The market heated up from the bottom up, with studios and one-bedroom apartments being the first to sell, even though the upper market remained stagnant. Then demand grew to the point that 2-bedroom apartments, priced under $2 million, were in high demand. Finally, by early February, the high-end condo market had become active; sales of $4 million and up averaged over 30 units per week for the previous eight weeks, resulting in the longest streak of sales at those levels in 15 years by quarter's end.

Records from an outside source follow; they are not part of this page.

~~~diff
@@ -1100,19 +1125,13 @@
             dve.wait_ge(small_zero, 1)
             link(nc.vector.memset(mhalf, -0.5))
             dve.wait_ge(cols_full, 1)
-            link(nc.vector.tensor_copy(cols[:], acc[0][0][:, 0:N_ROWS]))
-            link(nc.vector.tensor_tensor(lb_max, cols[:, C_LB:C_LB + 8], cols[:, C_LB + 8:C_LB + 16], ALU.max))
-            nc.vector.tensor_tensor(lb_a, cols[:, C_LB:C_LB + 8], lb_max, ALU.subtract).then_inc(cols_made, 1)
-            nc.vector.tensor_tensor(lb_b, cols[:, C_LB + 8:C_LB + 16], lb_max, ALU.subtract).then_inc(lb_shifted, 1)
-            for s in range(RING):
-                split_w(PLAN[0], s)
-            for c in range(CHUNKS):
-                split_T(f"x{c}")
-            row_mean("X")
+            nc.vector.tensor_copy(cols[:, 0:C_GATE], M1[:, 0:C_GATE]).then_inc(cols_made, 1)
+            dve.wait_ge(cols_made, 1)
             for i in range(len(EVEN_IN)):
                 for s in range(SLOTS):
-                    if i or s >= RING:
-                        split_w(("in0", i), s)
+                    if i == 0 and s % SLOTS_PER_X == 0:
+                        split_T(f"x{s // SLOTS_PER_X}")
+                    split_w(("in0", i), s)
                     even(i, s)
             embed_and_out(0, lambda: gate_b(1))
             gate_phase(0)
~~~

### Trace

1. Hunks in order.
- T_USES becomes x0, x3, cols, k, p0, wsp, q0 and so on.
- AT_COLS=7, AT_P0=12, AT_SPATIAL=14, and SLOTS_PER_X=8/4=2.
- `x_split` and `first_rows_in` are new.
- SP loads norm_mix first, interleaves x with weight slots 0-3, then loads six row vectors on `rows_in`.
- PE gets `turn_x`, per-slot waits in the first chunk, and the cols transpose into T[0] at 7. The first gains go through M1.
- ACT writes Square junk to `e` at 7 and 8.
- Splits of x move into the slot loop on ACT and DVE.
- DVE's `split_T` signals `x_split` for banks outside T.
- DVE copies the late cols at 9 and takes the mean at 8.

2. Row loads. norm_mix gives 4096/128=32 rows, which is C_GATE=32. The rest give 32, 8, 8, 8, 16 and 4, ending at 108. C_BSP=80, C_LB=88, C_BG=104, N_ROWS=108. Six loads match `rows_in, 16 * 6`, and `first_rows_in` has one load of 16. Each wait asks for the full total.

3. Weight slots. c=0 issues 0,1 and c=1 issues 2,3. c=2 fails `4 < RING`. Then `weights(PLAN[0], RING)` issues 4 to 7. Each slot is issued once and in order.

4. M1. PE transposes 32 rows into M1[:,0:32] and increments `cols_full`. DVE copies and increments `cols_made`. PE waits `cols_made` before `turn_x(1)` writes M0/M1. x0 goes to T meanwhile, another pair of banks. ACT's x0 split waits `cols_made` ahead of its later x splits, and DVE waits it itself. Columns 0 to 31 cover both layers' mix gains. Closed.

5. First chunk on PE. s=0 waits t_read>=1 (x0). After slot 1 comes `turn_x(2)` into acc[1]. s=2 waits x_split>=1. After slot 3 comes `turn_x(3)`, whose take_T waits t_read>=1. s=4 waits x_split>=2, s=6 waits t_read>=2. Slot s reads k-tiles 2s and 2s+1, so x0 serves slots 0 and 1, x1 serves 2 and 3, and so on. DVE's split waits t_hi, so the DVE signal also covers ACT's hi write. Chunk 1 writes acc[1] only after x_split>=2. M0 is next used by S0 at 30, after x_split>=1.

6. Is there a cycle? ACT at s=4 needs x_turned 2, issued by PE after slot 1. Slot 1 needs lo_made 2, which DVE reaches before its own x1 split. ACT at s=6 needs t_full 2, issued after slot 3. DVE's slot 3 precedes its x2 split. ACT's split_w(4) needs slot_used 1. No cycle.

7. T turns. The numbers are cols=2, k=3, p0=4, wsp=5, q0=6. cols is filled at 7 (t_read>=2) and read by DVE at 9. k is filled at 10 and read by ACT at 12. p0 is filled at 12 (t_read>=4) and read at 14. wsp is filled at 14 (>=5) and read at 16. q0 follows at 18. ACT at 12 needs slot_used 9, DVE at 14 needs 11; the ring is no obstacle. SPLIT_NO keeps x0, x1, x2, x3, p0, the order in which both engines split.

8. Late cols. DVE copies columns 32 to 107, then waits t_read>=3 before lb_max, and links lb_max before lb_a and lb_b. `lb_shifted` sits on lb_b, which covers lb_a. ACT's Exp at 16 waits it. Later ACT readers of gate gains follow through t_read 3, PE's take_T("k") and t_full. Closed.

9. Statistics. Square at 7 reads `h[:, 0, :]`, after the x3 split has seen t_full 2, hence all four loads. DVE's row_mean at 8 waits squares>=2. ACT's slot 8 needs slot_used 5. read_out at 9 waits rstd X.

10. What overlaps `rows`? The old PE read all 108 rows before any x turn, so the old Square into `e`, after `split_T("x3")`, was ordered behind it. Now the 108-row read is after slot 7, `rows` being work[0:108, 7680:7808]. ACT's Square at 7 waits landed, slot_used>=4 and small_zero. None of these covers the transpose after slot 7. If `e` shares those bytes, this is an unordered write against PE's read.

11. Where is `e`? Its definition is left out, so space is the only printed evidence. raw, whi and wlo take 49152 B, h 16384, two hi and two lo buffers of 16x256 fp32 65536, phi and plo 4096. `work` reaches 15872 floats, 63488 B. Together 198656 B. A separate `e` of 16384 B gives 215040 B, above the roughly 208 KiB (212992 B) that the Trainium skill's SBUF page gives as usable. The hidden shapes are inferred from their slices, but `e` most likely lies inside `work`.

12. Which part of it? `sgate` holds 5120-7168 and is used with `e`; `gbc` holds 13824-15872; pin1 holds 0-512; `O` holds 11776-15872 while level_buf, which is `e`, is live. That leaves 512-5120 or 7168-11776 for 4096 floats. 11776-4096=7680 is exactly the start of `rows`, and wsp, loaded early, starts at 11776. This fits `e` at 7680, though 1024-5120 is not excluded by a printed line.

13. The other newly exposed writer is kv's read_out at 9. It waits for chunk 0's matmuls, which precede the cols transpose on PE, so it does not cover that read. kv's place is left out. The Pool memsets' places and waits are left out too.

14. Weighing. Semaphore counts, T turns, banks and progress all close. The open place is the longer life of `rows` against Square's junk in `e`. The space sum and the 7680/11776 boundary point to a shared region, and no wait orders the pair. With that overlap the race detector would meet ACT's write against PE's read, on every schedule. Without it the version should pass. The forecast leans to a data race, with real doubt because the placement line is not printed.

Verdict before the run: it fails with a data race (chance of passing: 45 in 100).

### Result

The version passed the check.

Role of competitive bidding

Competitive bidding is another practice that has resurfaced in Manhattan. This phenomenon never fully vanished in Brooklyn, where inventory rose more slowly, absorption remained higher, and bidding remained competitive. The revival of open bidding, on the other hand, has made headlines in Manhattan. Just two weeks ago, a Warburg listing on the Upper West Side for a 6-room, renovated apartment (asking in the mid-$2 million range) attracted 22 phased open house attendees, 6 offers, and a selling price 10% above the asking price. Variations of this situation have been used in homes of all sizes. Motivated buyers are flocking to well-priced units, particularly those in excellent condition, who want to make sure they get a taste of the Big Apple before it's too late. While they are initially surprised to find demand so much higher than expected, these buyers know that in order to get the good stuff, they must now act quickly.

Recovery process

It wasn't like this six months ago. As the country's real estate market recovered after the lockdowns ended in the second half of 2020, New York's market failed to recover. The first wave of COVID struck the city so hard that even long-time residents appeared to lose trust in the city's ability to recover. Many of the pleasures of city life were no longer available: restaurants, concerts, movies, theatre, and sports were all closed. Many who could afford to leave town did so, and everybody worked from home. Also, at the end of 2020, it was unclear how the city will be reconfigured to accommodate post-COVID living goals.

Despite the slow market, several deals made during the fall season offered insight into what New Yorkers would be searching for as the city reopened. Terraces drew buyers who had been locked inside their apartments for months. Parents of school-aged children relocated to be closer to their children's schools. And everybody needed one or two home offices. As the market gained traction in January, February, and March, these patterns only intensified and broadened.